查理曼人决不做亡国奴。谁也别想让查理曼人低下高傲的头颅。这是官方的宣传,也是宪兵们将那几个逃过无人地带的家伙枪毙的最大理由。但包括西里昂在内所有人都清楚,宪兵们只是没有能力也懒得甄别这些人中间是否有间谍,又不愿让后方知道他们的无能,所以干脆杀了了事。

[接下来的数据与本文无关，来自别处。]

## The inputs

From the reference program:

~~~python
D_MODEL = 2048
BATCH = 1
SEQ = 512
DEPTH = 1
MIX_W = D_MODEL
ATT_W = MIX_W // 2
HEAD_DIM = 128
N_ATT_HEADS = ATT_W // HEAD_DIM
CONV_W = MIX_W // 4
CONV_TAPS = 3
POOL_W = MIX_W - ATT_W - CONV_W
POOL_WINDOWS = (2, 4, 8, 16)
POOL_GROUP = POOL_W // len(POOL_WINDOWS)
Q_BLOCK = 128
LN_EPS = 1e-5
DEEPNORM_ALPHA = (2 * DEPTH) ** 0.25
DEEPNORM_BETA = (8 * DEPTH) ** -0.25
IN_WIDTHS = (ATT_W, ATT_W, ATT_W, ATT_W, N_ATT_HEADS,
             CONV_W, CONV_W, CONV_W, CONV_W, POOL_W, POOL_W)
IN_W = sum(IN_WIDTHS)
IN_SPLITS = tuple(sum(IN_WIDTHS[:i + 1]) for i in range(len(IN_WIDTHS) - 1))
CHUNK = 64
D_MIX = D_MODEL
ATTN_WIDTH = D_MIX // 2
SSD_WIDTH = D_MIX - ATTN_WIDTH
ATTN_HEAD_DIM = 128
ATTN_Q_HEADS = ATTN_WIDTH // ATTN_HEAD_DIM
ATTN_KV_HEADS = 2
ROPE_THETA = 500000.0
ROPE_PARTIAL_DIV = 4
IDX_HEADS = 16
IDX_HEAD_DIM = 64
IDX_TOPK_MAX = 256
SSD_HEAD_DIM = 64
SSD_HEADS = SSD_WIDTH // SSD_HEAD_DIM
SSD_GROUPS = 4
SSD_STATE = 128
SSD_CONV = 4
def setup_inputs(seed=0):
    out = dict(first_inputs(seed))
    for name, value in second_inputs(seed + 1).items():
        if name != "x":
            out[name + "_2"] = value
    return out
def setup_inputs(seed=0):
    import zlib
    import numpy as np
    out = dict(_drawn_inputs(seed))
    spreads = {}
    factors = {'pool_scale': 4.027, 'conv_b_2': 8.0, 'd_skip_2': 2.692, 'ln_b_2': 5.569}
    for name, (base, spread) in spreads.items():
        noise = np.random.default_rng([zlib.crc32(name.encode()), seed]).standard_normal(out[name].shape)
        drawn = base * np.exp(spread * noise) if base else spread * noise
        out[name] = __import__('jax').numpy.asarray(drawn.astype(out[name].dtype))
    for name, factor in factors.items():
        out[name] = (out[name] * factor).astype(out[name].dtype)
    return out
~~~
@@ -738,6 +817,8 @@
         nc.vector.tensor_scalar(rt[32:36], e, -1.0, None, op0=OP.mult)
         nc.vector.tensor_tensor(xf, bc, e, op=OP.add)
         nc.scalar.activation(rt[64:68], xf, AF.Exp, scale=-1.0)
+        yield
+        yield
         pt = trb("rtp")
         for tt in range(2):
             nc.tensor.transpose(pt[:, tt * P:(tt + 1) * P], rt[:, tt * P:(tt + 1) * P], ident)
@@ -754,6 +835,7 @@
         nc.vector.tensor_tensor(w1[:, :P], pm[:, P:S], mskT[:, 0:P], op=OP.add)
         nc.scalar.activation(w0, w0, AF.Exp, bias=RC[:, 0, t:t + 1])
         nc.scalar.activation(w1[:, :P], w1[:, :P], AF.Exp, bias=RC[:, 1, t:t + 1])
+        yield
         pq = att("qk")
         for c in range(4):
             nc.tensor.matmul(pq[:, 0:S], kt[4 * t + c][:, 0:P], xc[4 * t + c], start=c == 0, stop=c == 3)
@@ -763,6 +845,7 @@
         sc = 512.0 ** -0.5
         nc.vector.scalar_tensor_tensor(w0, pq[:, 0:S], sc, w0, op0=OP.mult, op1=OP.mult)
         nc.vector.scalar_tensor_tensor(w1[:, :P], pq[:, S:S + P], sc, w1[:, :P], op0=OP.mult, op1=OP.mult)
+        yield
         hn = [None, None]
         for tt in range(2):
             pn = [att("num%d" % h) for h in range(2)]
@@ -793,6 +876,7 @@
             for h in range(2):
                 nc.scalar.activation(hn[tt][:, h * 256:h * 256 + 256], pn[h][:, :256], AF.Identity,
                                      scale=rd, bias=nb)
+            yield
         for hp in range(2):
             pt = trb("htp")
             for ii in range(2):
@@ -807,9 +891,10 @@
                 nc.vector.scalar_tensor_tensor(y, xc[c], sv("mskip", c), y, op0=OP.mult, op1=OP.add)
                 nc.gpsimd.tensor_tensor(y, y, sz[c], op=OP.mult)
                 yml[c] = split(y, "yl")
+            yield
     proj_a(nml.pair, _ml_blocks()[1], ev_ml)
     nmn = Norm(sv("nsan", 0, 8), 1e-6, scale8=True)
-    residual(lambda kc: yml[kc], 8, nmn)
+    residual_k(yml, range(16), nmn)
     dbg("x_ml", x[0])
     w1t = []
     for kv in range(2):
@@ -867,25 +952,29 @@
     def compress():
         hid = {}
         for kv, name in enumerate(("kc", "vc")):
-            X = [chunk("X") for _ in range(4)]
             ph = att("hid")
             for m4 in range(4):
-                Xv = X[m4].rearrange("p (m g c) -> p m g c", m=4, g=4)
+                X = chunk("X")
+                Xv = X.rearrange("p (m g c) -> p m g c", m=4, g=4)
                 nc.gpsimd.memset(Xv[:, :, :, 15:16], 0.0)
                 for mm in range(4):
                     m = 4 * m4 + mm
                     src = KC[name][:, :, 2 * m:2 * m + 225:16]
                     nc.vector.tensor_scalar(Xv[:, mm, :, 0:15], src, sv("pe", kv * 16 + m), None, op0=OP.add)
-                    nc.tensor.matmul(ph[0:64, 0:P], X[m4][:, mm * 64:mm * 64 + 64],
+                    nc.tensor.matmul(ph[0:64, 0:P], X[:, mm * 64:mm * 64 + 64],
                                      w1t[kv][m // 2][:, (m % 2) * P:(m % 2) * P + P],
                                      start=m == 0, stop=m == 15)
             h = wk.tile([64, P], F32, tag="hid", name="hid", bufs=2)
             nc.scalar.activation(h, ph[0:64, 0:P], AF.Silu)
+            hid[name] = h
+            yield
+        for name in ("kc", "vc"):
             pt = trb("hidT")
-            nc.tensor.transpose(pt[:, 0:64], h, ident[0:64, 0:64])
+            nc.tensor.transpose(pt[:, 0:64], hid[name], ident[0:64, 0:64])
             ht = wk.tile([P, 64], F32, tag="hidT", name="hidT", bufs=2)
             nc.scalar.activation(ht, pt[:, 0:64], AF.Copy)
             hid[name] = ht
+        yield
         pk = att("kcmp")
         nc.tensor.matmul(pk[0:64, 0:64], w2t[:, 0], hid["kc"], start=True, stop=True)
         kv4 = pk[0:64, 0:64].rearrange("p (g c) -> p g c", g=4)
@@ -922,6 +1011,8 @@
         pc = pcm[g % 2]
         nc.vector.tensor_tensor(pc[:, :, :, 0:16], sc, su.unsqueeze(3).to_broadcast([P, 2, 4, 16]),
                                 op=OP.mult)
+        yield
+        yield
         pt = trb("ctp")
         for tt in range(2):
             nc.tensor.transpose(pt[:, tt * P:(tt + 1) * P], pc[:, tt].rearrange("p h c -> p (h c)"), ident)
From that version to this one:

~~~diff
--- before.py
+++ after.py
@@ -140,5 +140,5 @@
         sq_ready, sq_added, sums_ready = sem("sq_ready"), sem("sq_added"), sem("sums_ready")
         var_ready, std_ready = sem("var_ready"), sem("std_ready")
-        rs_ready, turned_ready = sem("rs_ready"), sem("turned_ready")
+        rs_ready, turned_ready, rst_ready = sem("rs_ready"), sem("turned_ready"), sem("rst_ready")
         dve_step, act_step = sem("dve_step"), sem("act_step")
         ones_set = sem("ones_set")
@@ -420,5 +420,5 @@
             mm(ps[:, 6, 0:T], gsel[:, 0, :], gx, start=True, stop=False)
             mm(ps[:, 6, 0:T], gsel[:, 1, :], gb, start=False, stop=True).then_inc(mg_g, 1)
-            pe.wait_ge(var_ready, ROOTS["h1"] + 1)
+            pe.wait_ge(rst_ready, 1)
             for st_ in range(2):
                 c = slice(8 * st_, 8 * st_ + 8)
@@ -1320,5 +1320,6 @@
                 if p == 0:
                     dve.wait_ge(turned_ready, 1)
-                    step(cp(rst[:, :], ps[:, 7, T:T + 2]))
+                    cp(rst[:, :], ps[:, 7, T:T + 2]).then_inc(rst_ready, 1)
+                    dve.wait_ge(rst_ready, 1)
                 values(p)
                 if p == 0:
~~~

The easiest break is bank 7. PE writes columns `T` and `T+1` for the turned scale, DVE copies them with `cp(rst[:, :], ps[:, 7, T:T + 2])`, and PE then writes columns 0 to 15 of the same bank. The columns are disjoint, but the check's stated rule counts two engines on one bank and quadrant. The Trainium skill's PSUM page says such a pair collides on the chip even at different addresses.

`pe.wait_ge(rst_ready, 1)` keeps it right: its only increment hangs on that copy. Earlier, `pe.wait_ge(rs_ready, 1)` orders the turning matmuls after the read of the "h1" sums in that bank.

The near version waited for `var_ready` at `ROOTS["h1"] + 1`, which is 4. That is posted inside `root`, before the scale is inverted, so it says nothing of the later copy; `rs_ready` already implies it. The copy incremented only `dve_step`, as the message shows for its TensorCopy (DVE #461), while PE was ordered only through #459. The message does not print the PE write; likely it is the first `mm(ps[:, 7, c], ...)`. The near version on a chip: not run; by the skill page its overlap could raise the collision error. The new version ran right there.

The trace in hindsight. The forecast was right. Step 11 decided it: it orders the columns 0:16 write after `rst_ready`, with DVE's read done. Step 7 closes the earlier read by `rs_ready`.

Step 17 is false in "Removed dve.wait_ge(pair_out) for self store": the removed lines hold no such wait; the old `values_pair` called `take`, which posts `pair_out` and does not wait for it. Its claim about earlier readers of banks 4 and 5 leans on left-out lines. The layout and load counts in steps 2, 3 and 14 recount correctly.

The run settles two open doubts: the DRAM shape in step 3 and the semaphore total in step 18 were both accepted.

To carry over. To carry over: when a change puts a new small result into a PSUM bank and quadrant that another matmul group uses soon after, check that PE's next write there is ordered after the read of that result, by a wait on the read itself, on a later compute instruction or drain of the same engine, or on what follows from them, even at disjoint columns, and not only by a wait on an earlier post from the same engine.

西里昂相信这才是真相,也相信那些冒着被射杀危险冲过战线的人是的的确确相信祖国,相信查理曼愿意接纳他们这些被尖耳朵奴役的游子。但那时候军官们没有对此说什么,士官们只是看着,大兵们、包括西里昂自己,只是看着,冷冷的、带着一点阴郁、一点嫉妒的看着那几个人在朝思暮想的查理曼土地上缓慢而痛苦的死去。在那几张原本红润的脸孔渐渐失去血色后,一张张满是菜色的消瘦脸孔纷纷松了一口气。
——我们不用分出食物给他们了。
西里昂听见有人小声这么嘀咕着,他的心里也松了一口气。